00:59:14.640 It would make all the difference, speaking for example, of the Holy Spirit. It would make
00:59:18.640 all the difference in the word in the poem. If I wrote about the Holy Spirit, not of the
00:59:21.640 Holy Ghost. Since ghost is a fine dark Saxon word, while spirit is a light, Latin word.
00:59:27.640 Latin word. So I love this distinction. And this, this is something that as soon as you start thinking
00:59:33.560 like this, you realize, oh, I use a lot of Latin words, actually. And, and this is one of the, um,
00:59:39.720 curses of modernity. So it became apparent when I was doing my philosophy degree, that the, you,
00:59:43.960 you learn about the positivist movement, the logical positivists through the beginning of the,
00:59:48.120 sort of end of the 19th century, beginning of the 20th century, who wanted to make a language that
00:59:52.040 was devoid of metaphysics. Now in English, what this means is a language that is purely scientific and the
00:59:57.480 scientific terminology in English is Latin. The, the genuine human terminology is all Saxon.

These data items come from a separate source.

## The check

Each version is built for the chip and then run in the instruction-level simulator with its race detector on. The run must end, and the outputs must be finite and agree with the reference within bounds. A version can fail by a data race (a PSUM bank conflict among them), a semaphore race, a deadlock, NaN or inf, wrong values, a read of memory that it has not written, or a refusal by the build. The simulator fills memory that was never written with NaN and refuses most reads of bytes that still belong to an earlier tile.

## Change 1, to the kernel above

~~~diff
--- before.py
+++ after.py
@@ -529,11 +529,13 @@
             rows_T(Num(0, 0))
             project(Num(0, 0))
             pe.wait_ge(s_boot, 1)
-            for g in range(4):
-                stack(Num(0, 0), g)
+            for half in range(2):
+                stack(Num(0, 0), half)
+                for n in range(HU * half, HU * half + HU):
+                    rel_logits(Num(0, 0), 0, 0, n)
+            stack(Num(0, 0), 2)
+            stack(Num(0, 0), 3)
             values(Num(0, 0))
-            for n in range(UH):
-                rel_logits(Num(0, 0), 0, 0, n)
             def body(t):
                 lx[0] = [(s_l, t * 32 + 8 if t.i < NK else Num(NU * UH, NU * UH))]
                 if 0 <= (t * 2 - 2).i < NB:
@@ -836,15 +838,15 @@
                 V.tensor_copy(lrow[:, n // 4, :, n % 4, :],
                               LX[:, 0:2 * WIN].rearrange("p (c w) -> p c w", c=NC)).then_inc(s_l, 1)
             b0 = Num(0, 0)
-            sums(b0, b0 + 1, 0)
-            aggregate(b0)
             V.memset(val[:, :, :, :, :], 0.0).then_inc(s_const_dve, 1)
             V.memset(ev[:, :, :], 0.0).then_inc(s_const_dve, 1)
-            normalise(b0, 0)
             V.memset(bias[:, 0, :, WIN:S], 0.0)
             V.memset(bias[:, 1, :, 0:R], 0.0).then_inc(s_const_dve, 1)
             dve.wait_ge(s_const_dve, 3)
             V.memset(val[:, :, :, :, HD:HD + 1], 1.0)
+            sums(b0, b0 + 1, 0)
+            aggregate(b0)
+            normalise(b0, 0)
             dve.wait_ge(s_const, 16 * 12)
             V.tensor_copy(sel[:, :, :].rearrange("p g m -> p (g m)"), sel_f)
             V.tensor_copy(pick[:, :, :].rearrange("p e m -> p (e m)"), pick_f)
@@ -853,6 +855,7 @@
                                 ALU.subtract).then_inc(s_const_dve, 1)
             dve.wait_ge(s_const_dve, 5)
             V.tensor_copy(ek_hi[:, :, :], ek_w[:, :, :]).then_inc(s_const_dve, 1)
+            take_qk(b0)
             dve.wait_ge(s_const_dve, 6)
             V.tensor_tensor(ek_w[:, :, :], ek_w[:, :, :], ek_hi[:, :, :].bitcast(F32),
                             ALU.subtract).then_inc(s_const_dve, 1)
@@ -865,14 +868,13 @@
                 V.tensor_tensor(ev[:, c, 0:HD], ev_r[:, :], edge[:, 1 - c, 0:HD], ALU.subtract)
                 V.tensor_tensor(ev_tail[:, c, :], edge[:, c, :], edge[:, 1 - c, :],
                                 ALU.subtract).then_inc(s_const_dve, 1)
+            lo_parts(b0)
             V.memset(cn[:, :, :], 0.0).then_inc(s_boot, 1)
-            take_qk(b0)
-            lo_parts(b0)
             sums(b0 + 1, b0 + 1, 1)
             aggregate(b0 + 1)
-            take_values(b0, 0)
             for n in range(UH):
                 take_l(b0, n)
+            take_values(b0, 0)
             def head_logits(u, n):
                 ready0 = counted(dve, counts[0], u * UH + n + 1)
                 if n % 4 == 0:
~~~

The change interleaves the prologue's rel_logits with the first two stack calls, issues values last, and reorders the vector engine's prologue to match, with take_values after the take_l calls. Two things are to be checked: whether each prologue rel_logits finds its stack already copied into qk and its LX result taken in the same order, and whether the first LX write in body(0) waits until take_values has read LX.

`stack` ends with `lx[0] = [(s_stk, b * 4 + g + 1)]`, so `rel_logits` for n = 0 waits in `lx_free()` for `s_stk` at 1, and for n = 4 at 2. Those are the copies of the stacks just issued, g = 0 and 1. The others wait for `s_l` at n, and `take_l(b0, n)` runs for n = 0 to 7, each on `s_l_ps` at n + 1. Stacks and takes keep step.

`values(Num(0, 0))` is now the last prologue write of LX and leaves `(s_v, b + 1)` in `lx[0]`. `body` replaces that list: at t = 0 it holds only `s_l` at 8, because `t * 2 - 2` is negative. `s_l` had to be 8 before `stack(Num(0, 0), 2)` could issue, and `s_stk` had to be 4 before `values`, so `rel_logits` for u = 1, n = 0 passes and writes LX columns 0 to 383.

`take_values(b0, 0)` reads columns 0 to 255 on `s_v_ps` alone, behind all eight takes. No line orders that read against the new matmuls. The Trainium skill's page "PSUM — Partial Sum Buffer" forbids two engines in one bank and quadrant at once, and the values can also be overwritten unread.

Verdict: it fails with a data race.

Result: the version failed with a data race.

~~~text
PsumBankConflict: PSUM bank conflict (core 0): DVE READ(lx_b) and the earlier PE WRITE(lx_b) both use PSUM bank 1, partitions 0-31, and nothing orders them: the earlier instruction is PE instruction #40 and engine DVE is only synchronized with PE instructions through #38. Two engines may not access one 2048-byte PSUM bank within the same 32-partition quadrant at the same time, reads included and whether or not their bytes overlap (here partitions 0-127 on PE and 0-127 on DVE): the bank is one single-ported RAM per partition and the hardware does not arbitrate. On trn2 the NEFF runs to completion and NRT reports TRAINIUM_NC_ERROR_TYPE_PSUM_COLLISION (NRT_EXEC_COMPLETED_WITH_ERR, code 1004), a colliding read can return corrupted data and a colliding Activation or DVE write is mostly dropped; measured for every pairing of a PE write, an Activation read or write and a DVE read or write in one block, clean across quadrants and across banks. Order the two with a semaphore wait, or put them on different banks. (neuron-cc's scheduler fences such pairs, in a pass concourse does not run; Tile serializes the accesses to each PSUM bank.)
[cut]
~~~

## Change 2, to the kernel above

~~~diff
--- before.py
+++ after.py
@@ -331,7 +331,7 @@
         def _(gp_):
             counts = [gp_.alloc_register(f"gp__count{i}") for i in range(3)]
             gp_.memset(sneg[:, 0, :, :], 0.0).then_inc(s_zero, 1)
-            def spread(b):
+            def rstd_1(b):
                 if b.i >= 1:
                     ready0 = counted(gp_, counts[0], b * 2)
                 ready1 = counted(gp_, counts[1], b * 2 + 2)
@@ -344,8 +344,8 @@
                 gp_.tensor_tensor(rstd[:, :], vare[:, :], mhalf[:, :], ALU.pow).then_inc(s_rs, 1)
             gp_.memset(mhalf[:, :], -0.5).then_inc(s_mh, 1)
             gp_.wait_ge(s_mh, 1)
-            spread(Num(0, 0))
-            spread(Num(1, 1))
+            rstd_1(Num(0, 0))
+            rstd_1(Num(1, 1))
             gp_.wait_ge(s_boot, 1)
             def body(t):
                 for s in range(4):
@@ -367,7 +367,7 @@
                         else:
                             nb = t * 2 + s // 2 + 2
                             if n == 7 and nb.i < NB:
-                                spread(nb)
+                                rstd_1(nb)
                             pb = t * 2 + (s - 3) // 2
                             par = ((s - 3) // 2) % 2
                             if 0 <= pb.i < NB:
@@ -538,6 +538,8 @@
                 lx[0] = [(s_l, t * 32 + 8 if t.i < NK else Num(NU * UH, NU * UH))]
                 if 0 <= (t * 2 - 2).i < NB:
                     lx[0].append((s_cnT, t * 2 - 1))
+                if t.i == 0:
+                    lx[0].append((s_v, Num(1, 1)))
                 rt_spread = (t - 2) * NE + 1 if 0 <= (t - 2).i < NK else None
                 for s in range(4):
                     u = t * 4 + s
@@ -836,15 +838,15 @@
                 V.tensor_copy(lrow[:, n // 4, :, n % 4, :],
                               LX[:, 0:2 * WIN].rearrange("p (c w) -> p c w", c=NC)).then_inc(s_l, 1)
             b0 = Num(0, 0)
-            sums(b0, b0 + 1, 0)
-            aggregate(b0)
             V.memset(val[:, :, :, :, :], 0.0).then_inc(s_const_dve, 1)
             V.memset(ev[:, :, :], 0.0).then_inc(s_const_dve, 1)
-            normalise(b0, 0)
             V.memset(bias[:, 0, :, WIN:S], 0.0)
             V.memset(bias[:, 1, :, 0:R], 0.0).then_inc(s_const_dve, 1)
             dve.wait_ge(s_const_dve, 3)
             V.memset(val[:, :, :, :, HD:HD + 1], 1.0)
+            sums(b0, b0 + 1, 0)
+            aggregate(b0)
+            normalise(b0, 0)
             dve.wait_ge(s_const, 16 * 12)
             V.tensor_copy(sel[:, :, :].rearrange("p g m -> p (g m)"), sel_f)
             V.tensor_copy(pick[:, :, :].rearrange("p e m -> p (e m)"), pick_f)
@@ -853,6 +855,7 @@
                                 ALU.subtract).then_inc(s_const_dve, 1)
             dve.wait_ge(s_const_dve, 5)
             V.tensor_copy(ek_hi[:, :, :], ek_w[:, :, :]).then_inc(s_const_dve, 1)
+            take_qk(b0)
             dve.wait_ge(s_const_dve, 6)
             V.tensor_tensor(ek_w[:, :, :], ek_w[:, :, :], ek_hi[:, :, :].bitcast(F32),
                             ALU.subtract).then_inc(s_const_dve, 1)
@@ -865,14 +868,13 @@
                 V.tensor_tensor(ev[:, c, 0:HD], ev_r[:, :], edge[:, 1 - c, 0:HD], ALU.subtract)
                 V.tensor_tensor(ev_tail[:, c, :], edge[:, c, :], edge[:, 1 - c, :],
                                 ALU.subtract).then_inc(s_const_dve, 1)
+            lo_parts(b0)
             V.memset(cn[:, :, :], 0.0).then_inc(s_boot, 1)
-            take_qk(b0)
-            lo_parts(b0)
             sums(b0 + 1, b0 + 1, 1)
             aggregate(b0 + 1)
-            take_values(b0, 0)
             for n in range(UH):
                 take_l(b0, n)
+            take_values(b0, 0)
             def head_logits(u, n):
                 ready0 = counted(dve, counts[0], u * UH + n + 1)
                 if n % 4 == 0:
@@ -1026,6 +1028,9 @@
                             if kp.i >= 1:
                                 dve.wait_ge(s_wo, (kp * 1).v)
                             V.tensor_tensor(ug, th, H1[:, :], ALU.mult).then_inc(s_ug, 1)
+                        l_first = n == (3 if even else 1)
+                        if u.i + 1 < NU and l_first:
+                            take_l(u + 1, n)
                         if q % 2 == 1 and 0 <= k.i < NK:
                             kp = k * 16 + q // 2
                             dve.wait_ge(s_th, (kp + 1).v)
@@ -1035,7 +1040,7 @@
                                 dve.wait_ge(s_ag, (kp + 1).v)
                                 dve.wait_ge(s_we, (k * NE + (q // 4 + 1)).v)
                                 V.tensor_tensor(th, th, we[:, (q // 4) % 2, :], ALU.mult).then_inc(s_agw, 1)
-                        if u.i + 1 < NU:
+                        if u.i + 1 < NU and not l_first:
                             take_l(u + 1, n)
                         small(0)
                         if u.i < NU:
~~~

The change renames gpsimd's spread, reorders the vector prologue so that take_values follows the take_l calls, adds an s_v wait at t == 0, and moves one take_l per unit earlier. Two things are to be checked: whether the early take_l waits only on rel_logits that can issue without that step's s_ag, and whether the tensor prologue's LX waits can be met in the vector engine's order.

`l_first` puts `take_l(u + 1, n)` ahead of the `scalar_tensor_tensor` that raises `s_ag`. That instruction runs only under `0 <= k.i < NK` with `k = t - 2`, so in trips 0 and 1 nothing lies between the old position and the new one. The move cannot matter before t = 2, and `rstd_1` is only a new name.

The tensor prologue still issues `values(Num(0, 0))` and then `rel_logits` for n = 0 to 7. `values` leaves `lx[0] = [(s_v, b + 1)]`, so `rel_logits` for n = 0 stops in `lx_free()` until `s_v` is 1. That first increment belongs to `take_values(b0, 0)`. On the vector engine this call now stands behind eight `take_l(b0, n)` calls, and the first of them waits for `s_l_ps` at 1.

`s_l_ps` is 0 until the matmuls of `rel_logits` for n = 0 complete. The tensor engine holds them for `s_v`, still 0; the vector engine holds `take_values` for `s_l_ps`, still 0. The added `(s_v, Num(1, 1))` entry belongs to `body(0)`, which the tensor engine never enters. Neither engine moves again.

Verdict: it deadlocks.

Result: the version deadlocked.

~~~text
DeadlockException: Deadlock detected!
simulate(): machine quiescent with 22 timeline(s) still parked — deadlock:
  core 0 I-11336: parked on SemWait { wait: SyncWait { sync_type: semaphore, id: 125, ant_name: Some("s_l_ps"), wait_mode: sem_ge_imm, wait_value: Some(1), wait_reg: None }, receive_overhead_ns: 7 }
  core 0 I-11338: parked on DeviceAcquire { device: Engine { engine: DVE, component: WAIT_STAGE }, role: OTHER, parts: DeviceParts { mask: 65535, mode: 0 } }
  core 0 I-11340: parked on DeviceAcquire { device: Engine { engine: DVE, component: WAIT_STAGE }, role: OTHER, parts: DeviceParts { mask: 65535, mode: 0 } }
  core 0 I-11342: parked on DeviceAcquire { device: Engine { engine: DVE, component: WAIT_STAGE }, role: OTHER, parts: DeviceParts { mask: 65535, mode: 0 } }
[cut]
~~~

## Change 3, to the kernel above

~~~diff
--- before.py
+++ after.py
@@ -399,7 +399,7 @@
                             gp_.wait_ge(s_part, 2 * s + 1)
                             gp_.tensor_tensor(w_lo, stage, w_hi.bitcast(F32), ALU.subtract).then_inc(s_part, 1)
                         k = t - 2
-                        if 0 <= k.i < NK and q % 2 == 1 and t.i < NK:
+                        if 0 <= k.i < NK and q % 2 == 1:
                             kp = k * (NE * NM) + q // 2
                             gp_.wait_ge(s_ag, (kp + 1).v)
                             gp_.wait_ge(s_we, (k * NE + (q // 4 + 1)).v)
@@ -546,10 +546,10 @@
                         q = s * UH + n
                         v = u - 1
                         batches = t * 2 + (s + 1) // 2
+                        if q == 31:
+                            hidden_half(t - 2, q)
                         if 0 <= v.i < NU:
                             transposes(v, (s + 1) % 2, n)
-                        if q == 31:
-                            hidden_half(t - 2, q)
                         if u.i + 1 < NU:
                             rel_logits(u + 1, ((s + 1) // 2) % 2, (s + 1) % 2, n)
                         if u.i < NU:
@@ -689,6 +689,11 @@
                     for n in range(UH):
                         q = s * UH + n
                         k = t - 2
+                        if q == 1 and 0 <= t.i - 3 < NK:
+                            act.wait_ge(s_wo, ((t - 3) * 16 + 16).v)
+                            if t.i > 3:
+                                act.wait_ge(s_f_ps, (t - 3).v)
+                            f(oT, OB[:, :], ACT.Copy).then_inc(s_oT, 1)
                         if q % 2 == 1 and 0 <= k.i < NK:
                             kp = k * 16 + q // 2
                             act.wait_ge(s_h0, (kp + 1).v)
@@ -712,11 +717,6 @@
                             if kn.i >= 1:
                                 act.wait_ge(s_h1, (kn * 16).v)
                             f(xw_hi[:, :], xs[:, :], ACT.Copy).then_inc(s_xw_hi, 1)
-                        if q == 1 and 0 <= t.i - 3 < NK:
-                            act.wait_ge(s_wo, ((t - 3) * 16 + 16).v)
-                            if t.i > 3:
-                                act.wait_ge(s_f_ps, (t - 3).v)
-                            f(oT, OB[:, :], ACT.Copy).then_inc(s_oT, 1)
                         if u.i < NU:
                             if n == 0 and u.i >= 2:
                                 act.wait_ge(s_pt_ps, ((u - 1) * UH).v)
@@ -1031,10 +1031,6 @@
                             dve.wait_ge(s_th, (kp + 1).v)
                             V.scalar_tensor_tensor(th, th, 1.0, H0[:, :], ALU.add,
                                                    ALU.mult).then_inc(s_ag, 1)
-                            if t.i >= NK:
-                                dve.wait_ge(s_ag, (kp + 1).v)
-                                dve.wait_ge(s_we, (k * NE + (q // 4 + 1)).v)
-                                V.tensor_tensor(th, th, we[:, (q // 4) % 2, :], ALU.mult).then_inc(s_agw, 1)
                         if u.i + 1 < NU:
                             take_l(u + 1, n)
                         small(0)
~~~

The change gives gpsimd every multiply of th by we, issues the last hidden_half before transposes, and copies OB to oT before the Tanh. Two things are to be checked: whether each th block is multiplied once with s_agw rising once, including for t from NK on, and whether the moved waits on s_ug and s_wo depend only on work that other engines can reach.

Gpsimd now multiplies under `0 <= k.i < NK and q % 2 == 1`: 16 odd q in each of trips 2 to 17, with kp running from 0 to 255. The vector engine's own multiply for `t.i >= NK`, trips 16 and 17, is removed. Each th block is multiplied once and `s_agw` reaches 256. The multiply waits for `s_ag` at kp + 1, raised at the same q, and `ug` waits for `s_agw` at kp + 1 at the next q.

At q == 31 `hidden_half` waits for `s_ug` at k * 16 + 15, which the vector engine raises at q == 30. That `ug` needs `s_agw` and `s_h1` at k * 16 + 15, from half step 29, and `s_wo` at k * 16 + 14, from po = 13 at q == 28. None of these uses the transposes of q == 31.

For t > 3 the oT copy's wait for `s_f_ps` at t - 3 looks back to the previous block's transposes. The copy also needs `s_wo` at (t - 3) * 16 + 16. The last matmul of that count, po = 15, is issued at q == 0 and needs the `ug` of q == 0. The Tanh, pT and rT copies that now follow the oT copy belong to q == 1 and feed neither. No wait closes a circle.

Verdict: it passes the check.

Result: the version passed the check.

01:00:03.560 Uh, and so what, um, it, it turned out that by the 1950s, this had burned out because it just
01:00:08.360 wasn't possible to have a metaphysically pure language, one that didn't have it. I mean, just
01:00:13.240 the, the very word I is a metaphysically loaded question. As in, what does I refer to? Is it referring
01:00:19.800 to my body or is it referring to my consciousness or the concept of a person who is unique in place
01:00:25.560 and time and denoted in every possible universe? And then suddenly you realize that even if, if,
01:00:30.680 if I can't be meta, under described in a way that isn't metaphysical, then this whole movement is
01:00:36.520 gone. Right. And so by the, by the 1950s, the scholars had worked out, yeah, this is probably
01:00:40.120 nonsense, but the, the scientific revolution carried on and the sciencization of our language
01:00:45.720 is everywhere. Now you'll notice. And if you start looking for this, people are using Latinate words,
01:00:51.000 where the good Germanic word would do. A great example of this, uh, in fact, we'll, we'll get to
01:00:56.600 here, right? This was a great post that I found and, uh, we're going to have to scroll down,
01:01:01.720 it's because it's too big, right? And this is a great post that I found and this really summarizes,
01:01:07.320 right? So it says, English has a cool built-in heuristic for detecting bullshits. Most of the nouns
01:01:13.000 are, and verbs are Latin, Greek, or Germanic in origin. If Germanic, the things being discussed are
01:01:18.280 probably real physical actions and things. Tree, walk, cow, shit, fall, wood, buy, go, whatever.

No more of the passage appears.